Pass the args explicitly to argparse. Don't rely on its default use of sys.argv. This is another testability consideration.

When feasible, avoid RawTextHelpFormatter. It causes your program's help text to ignore things like dynamic terminal widths. In this case, a little wordsmithing can work around the perceived need for it. With program help text (especially for arguments and options), brevity is crucial. When facing complexities needing further elaboration, keep the argument help texts brief and rely on an argparse epilog for further explanation.

Speaking of brevity, consider using argparse metavar. It can reduce the visual weight/clutter of the generated help text.

List the long options first. It enhances help text readability.

Define constants for the default alphabet and length. You need to use each in two places.

A simpler alternative for _parse_alphabet(). Perhaps I overlooked something, but I think you can start with the user-supplied alphabet and just replace all of the escapes. In the illustration below, sorted() is neither necessary nor harmful for the password algorithm, but it is helpful for any debugging/testing you might want to perform.

import sys
import secrets

from argparse import ArgumentParser
from string import ascii_lowercase, ascii_uppercase, digits, punctuation

ESCAPES = {
    r'\l': ascii_lowercase,
    r'\u': ascii_uppercase,
    r'\d': digits,
    r'\s': punctuation,
}

DEFAULT_ALPHABET = ''.join(ESCAPES.keys())
DEFAULT_LENTH = 32

def main(args):
    opts = parse_args(args)
    alpha = _parse_alphabet(opts.alphabet)
    p = generate_password(opts.length, alpha)
    print(p)

def parse_args(args):
    p = ArgumentParser(prog = 'Password generator')
    p.add_argument(
        '--length', '-l',
        default = DEFAULT_LENTH,
        type = int,
        metavar = 'N',
        help = f'password length [default: {DEFAULT_LENTH}]',
    )
    p.add_argument(
        '--alphabet', '-a',
        default = DEFAULT_ALPHABET,
        metavar = 'A',
        help = (
            r'password alphabet.
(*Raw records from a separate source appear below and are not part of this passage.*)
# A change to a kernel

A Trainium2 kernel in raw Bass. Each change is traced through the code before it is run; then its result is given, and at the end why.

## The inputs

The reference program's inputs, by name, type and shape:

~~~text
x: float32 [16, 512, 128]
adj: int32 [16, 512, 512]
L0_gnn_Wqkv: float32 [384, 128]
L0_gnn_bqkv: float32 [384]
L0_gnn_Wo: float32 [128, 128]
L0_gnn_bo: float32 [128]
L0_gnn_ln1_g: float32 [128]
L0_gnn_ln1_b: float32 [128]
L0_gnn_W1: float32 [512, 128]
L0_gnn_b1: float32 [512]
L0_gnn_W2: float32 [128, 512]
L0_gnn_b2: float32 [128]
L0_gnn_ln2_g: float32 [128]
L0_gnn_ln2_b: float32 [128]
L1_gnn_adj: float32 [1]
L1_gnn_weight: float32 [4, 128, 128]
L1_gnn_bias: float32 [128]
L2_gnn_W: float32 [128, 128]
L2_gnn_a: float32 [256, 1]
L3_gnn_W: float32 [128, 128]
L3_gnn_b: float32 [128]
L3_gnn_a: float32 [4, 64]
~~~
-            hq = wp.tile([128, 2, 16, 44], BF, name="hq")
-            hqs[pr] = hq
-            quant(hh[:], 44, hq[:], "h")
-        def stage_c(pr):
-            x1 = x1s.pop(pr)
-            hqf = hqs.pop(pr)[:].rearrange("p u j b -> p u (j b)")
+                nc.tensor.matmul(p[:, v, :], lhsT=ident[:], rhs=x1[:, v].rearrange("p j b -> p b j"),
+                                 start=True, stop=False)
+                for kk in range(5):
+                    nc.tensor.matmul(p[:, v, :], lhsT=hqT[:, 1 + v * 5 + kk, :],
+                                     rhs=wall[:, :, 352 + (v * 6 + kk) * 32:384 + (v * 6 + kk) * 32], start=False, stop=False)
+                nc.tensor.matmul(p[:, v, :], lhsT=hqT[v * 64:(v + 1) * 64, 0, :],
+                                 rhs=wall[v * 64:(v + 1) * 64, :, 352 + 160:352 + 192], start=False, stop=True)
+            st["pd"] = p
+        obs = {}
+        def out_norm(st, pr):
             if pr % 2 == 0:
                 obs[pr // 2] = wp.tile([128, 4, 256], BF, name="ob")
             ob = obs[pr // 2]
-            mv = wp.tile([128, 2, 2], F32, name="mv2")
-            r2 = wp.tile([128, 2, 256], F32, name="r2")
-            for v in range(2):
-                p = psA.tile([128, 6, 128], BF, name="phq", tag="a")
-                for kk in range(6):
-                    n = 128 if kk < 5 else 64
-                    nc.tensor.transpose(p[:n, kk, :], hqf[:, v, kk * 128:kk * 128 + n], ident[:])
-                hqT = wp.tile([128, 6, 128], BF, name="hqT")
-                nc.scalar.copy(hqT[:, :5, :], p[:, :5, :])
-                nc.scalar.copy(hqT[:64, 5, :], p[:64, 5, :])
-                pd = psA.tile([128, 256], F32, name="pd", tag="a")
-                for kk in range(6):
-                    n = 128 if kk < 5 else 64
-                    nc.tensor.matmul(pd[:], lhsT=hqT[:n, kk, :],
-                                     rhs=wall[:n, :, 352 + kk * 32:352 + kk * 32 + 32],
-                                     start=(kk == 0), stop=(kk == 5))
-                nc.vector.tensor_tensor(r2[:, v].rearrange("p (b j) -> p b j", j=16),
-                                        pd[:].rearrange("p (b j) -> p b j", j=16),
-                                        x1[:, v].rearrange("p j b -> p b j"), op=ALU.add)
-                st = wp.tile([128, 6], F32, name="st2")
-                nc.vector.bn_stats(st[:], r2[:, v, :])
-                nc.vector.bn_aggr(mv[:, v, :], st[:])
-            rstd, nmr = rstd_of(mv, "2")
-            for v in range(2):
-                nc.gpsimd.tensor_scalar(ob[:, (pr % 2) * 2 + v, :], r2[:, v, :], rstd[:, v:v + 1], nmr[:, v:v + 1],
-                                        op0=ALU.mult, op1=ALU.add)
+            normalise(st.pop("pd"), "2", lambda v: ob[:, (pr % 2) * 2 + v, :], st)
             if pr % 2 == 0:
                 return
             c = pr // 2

Supported escapes: '
            r'\u upper ASCII, \l lower ASCII, \d digits, '
            rf'\s other printable ASCII [default: "{DEFAULT_ALPHABET}"]'
        ),
    )
    return p.parse_args(args)

def _parse_alphabet(alpha):
    for e, chars in ESCAPES.items():
        alpha = alpha.replace(e, chars)
    return ''.join(sorted(set(alpha)))

def generate_password(length, alphabet):
    return ''.join(secrets.choice(alphabet) for _ in range(length))

if __name__ == '__main__':
    main(sys.argv[1:])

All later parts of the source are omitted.